Neat, bonus points for colorful log messages in console. One thing though: any ideas what is causing horizontal scrollbar to appear in Firefox? I observe this issue on several websites, but never figured out the issue.

djbusby
0 replies
18h17m

Gotta use the inspector and find the too-wide element. That or a CSS rule for overflow is causing it.

KomoD
1 replies
1d6h

Maybe I'm misunderstanding but I think there's been a mistake with the "Bad URLs Count", it shows a date instead of what I'd expect (a number)

lissy93
0 replies
1d5h

oooh let me look into that. You're right; it should be a number.

Aachen
1 replies
17h50m

Every section has little (i) icons and all of them are useless.

For my site it shows under "Site Features" a "root authority". Okay that's new to me, let's see what that means. The full explanation is: "Checks which core features are present on a site." That's like answering "water" when someone asks "what's water?"

The use cases section of the info is similarly useless and additionally hyperbolic in most instances, such as: "DNSSEC information provides insight into an organization's level of cybersecurity maturity and potential vulnerabilities". If DNSSEC for one domain can tell me about the overall security maturity of an organisation as well as reveal potential vulnerabilities, please enlighten me because that'd be very useful for redteaming assignments

The thing detects January 1st 2008 as the page's content type, which makes no sense (checked with curl, that's indeed incorrect)

Server location is undefined at the top of the page (first impression; the section with the map) but later in the server info section it guesses a random city in the right country

It reports page energy consumption in KWg. Kelvin×Watt×grams, is this a typo for kWh? One kWh is about as much energy as 50 smartphone batteries can hold, as if a page (as measured by its size in bytes) would ever use that amount of energy. You can download many 4k movies on one smartphone charge (also when considering the power consumption of routers), surely that's not the unit being used to judge html weight?

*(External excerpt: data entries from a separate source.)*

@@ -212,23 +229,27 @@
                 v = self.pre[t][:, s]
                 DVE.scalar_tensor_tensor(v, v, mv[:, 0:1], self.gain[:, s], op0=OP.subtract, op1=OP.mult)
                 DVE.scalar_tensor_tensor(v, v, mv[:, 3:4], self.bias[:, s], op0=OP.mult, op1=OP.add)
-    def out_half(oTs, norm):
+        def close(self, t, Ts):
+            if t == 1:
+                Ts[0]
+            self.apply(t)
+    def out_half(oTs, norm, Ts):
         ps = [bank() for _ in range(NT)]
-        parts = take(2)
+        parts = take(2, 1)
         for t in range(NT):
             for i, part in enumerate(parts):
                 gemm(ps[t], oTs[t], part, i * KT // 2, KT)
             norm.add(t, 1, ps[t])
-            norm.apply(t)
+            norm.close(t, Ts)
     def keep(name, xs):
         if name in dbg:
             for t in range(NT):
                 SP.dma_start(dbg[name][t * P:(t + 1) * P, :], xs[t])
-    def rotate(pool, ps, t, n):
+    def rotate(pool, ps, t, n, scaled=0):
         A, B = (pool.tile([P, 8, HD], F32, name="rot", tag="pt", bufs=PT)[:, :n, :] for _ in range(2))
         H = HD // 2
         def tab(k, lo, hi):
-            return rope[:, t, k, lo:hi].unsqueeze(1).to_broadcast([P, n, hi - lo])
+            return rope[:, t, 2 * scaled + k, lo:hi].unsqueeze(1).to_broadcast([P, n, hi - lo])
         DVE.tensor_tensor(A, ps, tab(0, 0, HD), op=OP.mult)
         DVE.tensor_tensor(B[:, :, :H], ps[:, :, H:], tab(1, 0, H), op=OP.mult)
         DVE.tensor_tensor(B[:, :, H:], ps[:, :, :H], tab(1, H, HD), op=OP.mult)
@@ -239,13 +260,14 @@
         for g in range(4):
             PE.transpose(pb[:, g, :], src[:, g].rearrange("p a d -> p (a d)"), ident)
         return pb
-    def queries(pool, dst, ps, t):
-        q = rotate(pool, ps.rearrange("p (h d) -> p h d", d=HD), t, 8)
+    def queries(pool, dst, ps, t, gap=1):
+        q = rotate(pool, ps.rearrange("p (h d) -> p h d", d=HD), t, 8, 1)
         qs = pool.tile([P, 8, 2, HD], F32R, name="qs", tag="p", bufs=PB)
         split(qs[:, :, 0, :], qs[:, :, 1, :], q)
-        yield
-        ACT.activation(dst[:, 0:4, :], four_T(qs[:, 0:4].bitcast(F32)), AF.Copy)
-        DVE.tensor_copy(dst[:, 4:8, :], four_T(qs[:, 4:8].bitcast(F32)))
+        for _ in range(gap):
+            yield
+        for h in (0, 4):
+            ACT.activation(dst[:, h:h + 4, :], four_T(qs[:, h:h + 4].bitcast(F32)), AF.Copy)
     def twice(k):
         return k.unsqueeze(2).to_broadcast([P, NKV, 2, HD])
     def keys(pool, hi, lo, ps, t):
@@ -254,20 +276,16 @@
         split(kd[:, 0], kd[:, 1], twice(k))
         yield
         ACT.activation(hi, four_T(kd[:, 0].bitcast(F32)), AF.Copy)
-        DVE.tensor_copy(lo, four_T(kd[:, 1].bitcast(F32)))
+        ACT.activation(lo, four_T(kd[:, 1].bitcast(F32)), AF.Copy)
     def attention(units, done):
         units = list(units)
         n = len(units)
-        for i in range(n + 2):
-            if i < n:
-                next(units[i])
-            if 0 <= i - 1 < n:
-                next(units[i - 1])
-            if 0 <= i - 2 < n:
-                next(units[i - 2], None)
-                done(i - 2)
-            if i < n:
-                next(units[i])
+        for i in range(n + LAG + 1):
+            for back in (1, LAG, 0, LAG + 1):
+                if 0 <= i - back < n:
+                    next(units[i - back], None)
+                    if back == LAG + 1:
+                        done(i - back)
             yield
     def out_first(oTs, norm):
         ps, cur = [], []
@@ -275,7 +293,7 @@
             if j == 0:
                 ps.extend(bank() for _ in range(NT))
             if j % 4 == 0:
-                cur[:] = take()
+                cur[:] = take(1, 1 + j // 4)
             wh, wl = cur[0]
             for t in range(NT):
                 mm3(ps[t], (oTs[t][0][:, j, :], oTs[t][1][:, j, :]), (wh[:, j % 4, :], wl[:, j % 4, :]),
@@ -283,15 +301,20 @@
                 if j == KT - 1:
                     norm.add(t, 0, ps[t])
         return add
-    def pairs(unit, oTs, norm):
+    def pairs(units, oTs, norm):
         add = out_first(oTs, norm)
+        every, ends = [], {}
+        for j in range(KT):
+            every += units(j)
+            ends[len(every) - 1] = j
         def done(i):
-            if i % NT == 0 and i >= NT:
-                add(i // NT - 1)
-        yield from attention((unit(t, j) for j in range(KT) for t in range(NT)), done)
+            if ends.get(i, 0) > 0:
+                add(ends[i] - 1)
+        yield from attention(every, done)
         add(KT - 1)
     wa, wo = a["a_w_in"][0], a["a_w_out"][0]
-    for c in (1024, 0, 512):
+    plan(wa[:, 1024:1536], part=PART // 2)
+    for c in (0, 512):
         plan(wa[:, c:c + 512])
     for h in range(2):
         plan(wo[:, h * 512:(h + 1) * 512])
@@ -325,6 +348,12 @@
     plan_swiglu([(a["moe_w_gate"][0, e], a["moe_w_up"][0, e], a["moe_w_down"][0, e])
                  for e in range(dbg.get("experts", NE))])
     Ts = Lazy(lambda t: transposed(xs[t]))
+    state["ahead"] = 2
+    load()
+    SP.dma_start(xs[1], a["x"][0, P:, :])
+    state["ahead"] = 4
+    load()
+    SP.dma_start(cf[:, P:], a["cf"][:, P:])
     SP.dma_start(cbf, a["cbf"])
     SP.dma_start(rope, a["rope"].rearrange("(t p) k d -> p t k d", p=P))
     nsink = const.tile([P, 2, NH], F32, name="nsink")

The raw json results, where I was hoping fields might have clearer (technical) labels than the page, remains blank when trying to open it

Overall, I'm not sure what the intended use of this site is. It presents random pieces of information with misleading contextualisation and no technical explanation, some of which show incorrect values and many of which don't work (failing to load or showing error values like undefined). Maybe tackle it in sections, rethinking what the actual goal is here and, once you've identified one, writing that goal into the "use cases" section and implementing it, finally writing in the "what is this" section what it is the site is checking for, then repeat for the next useful piece of information you can come up with, etc.

nativeit
0 replies
16h0m

Well this was an entertaining 15-minute rabbit hole.

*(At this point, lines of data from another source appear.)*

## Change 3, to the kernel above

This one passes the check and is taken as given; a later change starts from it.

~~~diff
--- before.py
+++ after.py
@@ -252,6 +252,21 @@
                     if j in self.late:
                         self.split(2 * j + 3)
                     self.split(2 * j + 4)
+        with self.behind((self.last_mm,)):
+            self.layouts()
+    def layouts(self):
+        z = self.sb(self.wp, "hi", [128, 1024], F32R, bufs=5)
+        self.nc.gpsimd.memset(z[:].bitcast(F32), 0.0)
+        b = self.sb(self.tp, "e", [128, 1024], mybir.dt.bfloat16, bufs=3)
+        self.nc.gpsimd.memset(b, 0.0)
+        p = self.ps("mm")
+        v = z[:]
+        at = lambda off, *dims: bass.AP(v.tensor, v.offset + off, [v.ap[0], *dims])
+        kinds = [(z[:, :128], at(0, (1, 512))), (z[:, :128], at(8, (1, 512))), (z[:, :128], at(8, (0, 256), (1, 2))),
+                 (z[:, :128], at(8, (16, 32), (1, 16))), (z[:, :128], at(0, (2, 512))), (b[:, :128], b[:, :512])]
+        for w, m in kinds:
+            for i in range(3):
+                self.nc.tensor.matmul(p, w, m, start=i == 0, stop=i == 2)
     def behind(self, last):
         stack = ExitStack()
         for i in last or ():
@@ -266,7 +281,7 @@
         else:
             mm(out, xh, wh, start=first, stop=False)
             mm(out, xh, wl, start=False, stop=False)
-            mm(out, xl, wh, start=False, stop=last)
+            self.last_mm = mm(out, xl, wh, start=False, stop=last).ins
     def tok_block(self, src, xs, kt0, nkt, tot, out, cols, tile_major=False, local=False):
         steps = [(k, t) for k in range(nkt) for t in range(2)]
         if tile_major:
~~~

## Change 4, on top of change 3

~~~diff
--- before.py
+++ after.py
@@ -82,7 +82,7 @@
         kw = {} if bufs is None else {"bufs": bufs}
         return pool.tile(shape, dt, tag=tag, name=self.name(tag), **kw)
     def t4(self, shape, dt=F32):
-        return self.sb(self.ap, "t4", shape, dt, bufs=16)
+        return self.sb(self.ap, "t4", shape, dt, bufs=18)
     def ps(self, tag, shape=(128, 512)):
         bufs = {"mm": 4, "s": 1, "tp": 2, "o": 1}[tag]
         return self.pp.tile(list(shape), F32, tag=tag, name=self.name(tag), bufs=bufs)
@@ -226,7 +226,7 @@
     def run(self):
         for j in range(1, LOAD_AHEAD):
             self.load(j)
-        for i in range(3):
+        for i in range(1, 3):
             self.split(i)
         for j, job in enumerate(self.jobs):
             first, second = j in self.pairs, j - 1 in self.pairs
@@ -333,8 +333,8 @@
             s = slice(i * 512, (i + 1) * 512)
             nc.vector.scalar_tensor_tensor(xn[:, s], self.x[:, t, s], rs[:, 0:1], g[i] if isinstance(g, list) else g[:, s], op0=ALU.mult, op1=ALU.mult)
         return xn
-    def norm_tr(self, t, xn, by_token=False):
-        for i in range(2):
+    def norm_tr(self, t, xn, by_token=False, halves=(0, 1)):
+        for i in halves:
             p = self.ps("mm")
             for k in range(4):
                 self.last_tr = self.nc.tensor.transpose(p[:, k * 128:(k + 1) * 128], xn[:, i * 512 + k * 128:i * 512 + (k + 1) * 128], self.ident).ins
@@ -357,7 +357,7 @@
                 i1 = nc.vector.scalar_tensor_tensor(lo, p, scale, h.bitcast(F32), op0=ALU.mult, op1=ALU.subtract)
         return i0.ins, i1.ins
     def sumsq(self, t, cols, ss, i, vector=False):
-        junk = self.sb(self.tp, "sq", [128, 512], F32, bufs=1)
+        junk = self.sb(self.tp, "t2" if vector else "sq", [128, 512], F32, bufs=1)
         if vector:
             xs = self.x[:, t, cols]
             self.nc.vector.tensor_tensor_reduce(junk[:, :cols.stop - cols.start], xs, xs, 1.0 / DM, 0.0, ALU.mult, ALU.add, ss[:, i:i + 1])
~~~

The energy consumption metric (KWg) should be more clearly defined with some context info, as it's not even remotely standardized, or even commonly used--it took some effort to track down what it's actually measuring. According to another site[1] dedicated to sustainability, "KWg" is "kilowatts consumed per gigabyte" (presumably per gigabyte transferred), so should probably be marked as "kWGB", if it's going to exist at all.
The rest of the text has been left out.